Provided records
────

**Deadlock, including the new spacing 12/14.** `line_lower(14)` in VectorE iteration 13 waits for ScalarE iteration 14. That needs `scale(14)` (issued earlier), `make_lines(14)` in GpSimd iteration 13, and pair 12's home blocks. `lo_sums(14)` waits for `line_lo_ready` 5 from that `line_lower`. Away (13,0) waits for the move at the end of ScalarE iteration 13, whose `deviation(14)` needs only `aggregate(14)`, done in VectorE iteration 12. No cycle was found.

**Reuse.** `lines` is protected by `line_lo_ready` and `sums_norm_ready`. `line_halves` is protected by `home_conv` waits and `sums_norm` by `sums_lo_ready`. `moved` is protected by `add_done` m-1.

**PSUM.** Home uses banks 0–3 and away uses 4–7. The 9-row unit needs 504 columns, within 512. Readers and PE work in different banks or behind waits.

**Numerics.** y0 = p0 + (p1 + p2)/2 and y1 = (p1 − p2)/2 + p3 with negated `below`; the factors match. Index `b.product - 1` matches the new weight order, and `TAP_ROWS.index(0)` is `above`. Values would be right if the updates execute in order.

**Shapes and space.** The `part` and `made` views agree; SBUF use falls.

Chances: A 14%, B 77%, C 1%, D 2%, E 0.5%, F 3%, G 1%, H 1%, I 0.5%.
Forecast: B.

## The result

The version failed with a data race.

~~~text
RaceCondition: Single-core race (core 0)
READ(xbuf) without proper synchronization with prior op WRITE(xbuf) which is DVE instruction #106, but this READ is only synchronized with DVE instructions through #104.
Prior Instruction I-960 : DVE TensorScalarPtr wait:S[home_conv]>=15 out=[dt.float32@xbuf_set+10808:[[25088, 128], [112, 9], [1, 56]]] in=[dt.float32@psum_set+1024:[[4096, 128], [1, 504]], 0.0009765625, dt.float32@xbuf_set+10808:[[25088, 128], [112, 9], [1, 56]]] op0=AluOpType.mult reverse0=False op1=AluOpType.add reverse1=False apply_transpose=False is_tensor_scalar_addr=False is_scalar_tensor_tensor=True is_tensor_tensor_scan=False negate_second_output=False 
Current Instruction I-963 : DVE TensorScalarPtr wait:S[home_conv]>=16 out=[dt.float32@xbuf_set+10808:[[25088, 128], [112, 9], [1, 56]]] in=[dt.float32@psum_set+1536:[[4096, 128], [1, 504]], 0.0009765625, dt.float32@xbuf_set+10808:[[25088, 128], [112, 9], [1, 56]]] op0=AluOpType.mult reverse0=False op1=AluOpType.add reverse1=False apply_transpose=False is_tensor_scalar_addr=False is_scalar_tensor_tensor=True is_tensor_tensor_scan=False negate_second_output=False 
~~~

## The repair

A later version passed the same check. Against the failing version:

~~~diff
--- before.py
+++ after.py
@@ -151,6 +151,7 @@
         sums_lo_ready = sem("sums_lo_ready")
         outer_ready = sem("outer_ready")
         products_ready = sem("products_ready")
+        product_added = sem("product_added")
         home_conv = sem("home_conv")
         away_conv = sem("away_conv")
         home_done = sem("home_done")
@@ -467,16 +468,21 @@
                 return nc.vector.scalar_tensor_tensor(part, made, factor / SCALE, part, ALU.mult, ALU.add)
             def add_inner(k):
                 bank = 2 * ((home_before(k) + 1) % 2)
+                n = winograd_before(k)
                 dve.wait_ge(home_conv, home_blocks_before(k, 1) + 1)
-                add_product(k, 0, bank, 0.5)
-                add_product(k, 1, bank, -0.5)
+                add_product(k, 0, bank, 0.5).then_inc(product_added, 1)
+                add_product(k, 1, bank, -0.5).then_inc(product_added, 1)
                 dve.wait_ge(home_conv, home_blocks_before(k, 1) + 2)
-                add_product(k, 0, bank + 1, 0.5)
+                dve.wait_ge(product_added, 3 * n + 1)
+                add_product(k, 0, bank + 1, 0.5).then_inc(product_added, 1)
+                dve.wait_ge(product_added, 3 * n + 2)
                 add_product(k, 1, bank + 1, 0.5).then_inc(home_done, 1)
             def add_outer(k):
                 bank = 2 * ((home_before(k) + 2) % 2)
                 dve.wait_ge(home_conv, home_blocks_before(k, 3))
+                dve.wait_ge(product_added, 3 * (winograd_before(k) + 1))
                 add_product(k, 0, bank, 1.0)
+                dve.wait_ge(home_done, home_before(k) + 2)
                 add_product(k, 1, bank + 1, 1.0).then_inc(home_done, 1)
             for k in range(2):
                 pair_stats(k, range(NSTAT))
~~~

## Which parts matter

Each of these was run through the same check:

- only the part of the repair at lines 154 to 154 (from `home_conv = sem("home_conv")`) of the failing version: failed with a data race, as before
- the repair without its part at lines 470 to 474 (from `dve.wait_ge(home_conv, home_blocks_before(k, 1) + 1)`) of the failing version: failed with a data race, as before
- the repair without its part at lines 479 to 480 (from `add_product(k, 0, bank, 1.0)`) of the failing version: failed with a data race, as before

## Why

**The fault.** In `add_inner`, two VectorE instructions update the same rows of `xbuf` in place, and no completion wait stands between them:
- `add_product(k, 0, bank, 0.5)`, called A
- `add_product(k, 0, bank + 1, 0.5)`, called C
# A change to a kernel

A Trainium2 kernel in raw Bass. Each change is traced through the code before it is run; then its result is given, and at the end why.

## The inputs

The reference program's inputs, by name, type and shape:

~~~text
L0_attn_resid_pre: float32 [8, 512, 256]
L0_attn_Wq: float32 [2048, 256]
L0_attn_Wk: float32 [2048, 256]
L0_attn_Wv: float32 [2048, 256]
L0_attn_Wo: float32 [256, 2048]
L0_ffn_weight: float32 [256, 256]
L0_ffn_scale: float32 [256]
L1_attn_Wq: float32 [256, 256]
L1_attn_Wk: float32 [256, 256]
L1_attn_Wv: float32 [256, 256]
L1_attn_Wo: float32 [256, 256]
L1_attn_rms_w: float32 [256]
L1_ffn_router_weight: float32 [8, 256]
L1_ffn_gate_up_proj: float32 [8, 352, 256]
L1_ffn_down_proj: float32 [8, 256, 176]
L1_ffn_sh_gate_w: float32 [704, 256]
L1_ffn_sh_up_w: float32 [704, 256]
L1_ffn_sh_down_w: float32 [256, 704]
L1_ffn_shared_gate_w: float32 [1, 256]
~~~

────

Assignment
What lines in the listing above contain the word "called"? Show each one.

Reply
- `add_product(k, 0, bank, 0.5)`, called A
- `add_product(k, 0, bank + 1, 0.5)`, called C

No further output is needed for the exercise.